The structural basis of a high affinity ATP binding ε subunit from a bacterial ATP synthase

Abstract

The ε subunit from bacterial ATP synthases functions as an ATP sensor, preventing ATPase activity when the ATP concentration in bacterial cells crosses a certain threshold. The R103A/R115A double mutant of the ε subunit from thermophilic Bacillus PS3 has been shown to bind ATP two orders of magnitude stronger than the wild type protein. We use molecular dynamics simulations and free energy calculations to derive the structural basis of the high affinity ATP binding to the R103A/R115A double mutant. Our results suggest that the double mutant is stabilized by an enhanced hydrogen-bond network and fewer repulsive contacts in the ligand binding site. The inferred structural basis of the high affinity mutant may help to design novel nucleotide sensors based on the ε subunit from bacterial ATP synthases.

Fig 1. Input structures for the simulations.

In a) the whole protein-ATP complex is shown. In b-d) the initial binding site structures for the freely distributed Mg²⁺ case, the MgATP:Oα/Oβ and MgATP:Oβ/Oγ coordination are shown, respectively. Water molecules coordinating the Mg²⁺ ion and residues coordinating ATP are shown in licorice, while the Mg²⁺ ion is shown in VdW spheres.

Fig 2. Distance distribution of the Mg²⁺ ion and free energy results.
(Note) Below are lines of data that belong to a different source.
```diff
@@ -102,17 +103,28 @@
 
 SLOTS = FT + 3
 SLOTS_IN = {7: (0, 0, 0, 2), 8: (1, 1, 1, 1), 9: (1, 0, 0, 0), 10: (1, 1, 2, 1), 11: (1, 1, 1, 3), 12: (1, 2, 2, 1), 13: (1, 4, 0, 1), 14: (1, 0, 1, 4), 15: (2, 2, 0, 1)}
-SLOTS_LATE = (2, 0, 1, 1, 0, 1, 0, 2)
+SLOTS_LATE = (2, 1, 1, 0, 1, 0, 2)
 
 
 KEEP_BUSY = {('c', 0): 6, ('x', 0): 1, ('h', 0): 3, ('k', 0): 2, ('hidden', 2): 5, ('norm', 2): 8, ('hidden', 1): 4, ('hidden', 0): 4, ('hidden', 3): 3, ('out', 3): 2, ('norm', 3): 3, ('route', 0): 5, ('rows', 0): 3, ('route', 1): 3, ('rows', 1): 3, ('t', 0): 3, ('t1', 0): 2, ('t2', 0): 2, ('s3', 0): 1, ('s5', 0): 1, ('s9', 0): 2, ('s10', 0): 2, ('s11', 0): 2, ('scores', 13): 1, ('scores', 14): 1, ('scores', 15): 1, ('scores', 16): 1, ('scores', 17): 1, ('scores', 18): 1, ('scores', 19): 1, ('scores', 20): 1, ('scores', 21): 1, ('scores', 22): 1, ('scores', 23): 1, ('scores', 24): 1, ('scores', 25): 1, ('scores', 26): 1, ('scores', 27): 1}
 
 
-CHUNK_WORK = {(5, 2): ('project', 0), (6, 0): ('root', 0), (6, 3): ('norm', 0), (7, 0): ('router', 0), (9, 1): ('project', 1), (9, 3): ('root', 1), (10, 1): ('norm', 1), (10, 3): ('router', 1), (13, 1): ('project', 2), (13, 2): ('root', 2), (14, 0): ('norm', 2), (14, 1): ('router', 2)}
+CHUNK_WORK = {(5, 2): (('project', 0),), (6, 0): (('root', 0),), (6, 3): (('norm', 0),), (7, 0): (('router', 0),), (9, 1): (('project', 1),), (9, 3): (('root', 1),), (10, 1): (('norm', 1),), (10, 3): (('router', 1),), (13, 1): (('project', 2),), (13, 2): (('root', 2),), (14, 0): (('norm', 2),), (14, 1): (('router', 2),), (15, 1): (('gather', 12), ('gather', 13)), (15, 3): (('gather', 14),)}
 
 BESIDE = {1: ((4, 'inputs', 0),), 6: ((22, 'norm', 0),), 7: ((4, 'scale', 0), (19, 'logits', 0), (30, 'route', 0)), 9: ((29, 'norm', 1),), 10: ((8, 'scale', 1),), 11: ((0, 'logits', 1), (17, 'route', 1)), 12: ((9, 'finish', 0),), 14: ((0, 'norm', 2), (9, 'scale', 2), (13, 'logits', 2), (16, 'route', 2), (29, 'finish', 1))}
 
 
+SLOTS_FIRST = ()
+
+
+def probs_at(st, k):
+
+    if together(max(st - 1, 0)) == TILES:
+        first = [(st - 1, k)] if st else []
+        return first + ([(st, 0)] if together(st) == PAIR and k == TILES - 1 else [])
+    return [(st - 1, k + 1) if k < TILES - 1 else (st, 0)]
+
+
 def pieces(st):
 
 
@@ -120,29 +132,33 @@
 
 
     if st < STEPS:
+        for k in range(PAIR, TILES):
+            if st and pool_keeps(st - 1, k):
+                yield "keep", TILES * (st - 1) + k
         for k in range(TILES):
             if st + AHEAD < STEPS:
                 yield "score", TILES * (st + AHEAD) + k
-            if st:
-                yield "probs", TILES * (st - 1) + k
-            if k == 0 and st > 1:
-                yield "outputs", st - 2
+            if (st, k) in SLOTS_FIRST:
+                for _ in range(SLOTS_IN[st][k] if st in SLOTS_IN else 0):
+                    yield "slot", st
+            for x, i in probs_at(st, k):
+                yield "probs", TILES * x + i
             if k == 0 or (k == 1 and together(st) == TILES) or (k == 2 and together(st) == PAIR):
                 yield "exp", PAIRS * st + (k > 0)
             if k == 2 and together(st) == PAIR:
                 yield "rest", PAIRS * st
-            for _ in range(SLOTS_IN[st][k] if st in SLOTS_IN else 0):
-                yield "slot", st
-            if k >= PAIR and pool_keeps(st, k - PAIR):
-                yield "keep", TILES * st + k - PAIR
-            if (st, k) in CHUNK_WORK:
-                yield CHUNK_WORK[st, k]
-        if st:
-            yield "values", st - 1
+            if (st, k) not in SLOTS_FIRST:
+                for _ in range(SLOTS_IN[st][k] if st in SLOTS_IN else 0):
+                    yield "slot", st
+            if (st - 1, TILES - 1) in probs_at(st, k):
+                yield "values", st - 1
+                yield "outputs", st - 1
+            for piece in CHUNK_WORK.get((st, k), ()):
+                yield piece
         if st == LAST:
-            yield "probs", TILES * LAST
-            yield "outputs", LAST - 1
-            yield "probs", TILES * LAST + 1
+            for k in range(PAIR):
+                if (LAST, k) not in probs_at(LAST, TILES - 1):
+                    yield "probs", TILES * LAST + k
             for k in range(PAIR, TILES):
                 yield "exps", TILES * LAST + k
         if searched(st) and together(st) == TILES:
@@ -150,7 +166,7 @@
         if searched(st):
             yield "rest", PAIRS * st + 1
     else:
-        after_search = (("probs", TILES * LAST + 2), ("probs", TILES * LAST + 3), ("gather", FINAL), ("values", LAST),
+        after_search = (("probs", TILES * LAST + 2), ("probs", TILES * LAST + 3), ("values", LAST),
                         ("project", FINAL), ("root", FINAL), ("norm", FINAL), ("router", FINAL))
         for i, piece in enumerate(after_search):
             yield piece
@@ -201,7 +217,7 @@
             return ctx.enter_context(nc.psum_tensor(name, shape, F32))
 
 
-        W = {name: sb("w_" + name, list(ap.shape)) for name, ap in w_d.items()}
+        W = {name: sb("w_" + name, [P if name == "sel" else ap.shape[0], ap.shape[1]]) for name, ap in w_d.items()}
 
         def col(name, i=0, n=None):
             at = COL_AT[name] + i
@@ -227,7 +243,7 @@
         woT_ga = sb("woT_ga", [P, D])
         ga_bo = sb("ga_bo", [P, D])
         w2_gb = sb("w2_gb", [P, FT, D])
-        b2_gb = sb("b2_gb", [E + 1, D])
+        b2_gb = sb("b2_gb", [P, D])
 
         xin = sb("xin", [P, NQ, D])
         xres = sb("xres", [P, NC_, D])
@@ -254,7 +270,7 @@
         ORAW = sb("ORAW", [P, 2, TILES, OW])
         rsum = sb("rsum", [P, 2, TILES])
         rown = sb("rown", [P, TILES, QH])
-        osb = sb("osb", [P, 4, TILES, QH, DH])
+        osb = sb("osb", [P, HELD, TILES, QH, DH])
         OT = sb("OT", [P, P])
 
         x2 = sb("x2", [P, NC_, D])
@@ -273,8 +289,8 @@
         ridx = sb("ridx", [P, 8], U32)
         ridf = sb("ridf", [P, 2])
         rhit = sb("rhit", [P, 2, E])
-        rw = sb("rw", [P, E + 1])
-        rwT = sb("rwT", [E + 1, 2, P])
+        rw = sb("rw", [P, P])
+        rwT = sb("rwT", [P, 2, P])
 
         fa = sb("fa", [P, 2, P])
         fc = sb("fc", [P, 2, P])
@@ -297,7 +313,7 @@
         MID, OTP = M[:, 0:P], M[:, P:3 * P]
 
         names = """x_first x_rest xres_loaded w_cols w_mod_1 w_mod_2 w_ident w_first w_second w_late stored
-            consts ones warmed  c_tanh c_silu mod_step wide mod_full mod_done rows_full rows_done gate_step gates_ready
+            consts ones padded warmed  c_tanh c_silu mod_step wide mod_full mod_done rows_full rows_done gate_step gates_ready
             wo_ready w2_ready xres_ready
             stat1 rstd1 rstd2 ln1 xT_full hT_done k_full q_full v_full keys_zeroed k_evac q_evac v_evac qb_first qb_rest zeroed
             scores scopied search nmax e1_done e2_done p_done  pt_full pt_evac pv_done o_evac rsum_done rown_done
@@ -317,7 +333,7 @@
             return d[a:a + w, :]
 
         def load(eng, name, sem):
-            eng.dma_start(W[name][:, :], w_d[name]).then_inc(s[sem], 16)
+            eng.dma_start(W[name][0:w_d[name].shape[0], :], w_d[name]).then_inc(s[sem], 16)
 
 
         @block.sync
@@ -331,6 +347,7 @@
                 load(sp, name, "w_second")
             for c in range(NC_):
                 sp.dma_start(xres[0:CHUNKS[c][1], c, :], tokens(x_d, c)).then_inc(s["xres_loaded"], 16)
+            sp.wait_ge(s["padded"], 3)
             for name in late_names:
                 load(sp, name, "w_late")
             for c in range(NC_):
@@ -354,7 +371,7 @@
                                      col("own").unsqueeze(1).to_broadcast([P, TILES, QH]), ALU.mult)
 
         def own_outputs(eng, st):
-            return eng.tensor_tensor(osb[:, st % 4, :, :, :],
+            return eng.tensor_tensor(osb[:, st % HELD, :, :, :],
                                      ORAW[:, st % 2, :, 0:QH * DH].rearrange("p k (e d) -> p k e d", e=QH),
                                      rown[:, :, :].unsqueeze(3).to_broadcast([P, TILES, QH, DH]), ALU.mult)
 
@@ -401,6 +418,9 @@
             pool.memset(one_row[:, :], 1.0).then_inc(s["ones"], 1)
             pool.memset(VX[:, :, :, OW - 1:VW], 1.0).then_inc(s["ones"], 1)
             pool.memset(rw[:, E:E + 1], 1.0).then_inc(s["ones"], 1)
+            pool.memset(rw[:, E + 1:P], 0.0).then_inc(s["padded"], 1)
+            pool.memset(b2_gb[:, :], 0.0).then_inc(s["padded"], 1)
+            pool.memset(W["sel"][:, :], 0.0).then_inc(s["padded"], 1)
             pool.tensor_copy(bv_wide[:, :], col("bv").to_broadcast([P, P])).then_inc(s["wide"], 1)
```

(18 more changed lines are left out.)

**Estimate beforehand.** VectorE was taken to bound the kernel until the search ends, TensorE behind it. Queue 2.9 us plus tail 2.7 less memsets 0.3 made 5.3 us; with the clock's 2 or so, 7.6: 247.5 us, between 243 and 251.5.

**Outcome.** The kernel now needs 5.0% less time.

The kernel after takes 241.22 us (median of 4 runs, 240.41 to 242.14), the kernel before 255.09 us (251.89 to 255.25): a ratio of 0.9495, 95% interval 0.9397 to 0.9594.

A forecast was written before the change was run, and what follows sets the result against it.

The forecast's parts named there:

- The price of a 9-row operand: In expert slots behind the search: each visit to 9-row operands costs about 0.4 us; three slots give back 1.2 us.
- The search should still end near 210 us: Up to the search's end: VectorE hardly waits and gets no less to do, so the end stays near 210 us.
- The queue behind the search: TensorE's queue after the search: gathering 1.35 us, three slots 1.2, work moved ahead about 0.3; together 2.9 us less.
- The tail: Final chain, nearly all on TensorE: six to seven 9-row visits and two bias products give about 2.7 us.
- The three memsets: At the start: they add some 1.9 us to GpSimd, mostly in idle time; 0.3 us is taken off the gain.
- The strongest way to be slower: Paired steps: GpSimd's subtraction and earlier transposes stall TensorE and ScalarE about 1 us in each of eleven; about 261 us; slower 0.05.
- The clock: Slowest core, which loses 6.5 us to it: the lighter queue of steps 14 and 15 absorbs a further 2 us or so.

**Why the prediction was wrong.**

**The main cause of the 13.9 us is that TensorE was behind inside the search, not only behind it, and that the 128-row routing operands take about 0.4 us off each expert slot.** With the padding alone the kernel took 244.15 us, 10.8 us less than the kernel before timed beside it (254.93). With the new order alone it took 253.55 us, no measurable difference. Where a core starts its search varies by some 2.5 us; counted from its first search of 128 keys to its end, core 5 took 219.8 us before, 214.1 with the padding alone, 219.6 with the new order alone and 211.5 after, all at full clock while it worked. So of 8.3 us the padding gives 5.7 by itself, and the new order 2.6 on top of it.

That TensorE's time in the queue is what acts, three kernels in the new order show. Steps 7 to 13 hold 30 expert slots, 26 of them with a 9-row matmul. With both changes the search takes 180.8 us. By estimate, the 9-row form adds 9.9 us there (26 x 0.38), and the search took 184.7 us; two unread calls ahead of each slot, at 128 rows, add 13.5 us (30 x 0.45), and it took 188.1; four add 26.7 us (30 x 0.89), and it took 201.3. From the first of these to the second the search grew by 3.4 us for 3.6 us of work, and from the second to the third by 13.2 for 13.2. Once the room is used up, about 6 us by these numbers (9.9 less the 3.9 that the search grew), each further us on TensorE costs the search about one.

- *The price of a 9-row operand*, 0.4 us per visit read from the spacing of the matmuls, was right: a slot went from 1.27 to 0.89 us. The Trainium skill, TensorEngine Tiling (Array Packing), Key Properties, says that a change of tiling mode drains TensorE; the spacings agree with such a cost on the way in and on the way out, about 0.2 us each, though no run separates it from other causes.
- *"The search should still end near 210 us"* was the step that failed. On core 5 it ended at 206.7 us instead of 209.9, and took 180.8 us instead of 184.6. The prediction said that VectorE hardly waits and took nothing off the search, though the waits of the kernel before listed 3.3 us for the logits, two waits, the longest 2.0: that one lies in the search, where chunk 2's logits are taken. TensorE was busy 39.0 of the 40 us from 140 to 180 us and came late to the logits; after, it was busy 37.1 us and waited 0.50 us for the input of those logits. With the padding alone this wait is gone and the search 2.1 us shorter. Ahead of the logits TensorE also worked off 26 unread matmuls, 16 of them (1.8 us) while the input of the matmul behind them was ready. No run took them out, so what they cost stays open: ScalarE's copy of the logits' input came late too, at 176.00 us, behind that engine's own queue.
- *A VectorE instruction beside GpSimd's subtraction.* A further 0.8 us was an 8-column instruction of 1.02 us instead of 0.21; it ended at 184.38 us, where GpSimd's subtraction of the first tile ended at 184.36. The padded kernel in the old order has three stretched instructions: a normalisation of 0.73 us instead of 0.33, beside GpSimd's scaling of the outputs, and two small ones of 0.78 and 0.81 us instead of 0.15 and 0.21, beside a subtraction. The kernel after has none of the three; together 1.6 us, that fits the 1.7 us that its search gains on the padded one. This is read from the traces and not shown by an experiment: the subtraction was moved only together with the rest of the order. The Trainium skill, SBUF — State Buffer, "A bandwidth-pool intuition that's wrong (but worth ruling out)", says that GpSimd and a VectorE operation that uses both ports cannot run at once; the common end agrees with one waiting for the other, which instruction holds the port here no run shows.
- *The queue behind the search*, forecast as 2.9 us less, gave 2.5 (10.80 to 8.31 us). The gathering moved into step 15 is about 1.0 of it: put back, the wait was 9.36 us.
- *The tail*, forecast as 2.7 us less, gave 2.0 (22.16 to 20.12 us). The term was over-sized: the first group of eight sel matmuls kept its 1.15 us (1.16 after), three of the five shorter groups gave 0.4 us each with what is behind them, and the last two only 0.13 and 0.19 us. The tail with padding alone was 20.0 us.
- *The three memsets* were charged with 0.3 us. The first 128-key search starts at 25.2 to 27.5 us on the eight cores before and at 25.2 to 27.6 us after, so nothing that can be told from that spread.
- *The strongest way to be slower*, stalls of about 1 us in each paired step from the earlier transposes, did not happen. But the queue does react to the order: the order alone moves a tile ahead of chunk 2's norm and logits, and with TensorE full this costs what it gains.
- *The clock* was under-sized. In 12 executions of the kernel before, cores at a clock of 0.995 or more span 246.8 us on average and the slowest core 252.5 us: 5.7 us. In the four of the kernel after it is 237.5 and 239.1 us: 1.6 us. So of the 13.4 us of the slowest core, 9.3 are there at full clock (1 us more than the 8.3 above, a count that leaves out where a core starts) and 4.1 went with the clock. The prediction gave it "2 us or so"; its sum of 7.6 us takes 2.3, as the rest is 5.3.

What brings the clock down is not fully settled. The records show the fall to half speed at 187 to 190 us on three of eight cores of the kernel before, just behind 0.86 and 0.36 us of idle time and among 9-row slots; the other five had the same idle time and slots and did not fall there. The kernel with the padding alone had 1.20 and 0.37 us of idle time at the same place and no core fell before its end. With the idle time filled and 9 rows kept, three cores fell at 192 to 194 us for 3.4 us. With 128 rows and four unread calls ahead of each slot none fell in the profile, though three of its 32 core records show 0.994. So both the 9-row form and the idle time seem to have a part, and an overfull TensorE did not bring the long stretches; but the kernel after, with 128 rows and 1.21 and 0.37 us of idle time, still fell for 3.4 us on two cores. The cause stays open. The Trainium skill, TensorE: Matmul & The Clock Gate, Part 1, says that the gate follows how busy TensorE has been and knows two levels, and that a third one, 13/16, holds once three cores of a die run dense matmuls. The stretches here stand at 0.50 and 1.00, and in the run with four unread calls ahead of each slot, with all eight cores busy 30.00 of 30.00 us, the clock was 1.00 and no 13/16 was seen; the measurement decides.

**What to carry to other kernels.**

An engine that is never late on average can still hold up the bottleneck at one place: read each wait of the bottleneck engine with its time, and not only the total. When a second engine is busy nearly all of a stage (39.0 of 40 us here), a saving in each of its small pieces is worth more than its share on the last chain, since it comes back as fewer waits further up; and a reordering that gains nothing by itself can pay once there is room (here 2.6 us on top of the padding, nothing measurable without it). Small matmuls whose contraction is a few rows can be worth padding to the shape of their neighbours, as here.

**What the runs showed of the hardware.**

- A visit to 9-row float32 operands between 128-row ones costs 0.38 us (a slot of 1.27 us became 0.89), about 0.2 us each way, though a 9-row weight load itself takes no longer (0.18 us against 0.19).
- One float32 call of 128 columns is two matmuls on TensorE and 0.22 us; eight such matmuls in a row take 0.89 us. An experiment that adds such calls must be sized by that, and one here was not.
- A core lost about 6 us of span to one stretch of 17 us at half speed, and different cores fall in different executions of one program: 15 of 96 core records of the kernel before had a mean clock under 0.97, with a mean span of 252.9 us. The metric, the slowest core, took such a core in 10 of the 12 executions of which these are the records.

Distance distribution when the Mg²⁺ ion a) is bound in a second sphere coordination to ATP, b) is bound in a first sphere coordination to ATP:Oα/Oβ and c) is bound in a first sphere coordination to ATP:Oβ/Oγ; ATP is bound to the protein in all cases. In a)–c) the black, red, green, blue and orange lines represent the minimal distance distributions of a Mg²⁺ ion towards ATP:O2’, ATP:O3’, ATP:Oα, ATP:Oβ and ATP:Oγ, respectively. The before mentioned data were extracted from conventional MD simulations. In d) the free energy calculations (Thermodynamic Integration) for the binding of Mg²⁺ towards ATP in second sphere coordination, when bound to ATP:Oα/Oβ or ATP:Oβ/Oγ are shown, respectively. It should be noted that in Fig b) the blue and the green lines are overlapping.
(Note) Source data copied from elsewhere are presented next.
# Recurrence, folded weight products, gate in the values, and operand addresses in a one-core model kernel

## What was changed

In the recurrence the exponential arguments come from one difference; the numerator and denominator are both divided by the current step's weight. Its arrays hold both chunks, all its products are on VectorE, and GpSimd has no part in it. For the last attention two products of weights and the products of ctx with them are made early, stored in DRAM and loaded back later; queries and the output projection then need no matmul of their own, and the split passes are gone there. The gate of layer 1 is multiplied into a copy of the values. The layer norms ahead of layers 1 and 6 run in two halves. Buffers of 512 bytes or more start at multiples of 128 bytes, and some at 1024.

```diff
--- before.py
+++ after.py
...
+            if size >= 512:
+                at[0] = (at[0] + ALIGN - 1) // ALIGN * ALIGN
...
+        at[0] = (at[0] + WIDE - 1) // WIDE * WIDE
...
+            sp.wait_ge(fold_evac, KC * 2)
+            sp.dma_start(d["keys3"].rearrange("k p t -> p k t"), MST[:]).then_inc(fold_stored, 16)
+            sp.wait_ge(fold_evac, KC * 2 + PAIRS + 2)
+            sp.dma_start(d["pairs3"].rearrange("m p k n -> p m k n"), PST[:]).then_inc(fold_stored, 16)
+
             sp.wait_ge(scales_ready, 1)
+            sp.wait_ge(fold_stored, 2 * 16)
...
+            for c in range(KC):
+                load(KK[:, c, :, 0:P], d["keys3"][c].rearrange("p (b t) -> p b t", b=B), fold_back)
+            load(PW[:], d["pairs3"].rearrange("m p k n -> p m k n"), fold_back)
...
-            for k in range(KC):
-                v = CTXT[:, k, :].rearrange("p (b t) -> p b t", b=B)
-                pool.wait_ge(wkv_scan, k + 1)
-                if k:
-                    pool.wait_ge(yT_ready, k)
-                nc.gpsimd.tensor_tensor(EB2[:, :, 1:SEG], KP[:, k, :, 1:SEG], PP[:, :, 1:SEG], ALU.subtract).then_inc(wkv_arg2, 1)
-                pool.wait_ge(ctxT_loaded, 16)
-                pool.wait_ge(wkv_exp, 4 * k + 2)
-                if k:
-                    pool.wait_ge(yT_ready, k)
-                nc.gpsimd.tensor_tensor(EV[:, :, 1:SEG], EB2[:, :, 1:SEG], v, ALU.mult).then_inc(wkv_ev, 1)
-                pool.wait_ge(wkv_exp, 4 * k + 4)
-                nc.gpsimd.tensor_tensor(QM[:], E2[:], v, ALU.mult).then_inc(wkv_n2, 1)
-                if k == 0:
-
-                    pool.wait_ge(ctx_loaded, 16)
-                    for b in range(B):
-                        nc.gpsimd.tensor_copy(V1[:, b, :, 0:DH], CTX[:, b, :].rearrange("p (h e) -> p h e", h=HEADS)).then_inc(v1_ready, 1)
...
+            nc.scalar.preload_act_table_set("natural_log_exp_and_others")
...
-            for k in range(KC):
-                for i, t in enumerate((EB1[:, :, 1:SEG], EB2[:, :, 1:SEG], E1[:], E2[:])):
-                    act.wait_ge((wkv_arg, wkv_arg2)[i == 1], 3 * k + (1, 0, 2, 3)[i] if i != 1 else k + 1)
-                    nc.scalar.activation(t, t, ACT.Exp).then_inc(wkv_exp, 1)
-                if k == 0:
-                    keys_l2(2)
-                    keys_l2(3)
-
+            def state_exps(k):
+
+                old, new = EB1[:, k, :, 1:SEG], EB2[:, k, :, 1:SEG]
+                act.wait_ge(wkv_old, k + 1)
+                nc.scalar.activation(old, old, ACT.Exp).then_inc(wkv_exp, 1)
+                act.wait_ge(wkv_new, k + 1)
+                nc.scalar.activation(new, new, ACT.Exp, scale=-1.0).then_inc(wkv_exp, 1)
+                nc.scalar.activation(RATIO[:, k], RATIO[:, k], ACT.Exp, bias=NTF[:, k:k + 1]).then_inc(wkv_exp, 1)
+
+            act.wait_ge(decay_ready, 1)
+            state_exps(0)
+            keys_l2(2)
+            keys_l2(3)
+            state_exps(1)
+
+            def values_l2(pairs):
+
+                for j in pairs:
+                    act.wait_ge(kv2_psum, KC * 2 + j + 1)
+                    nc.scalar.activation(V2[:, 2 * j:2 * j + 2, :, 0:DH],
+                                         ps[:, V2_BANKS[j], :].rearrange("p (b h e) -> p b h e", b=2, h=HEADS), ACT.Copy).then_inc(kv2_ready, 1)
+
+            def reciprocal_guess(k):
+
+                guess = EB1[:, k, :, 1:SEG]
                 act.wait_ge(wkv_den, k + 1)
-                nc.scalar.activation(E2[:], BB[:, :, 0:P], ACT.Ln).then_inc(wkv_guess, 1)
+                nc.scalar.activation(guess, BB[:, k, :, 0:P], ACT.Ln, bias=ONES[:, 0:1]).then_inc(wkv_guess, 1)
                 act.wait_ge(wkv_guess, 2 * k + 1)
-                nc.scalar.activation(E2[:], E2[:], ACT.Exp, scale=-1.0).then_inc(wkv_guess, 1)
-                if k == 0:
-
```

Fig 3. Distance distribution of protein-ATP interactions.

Distance distribution of protein-ATP interactions of the Mg²⁺ bound to ATP:Oα/Oβ. Dotted lines represent distances found in the crystal structure of the wild type protein. The histogram in the top left represents nucleoside–protein interaction (black: ATP:N6 –D89:O, red: ATP:O2’–E:83:Oεx, green: ATP:O3’–E83:Oεx, blue: D89:N—ATP:N1, violet: R92:NHx—ATPO4’, cyan: R92:NHx—ATP:N3/7/9 and orange: R126:NHx—ATP:O5’). The three other diagrams represent protein—ATP:Oα/β/γ interactions (black: R92:Nε, red: R92:NHx, green: R99:Nε, blue: R99:NHx, brown: R122:Nε, cyan: R122:NHx, magenta: R126:Nε and orange: R126:NHx), respectively. The corresponding figures for the Mg²⁺ freely distributed state and Mg²⁺ coordinated to ATP:Oβ/Oγ are shown in S2 and S4 Figs in the Supporting Information, respectively. The corresponding data for the single runs is shown in S5 (Mg²⁺ not bound in first sphere), S6 (Mg²⁺ bound to ATP:Oα/Oβ) and S7 Figs (Mg²⁺ bound to ATP:Oβ/Oγ), respectively.

Fig 4. Comparison of wild type and mutant ATP binding site.

ATP binding site of a representative snapshot of a) the wild type ε subunit [30] and b) the R103A/R115A double mutant derived by MD simulations. A structural comparison of the crystal structure and the R103A/R115A mutant is shown in the supporting information (S8 Fig). Figures containing molecular information have been produced using VMD [58].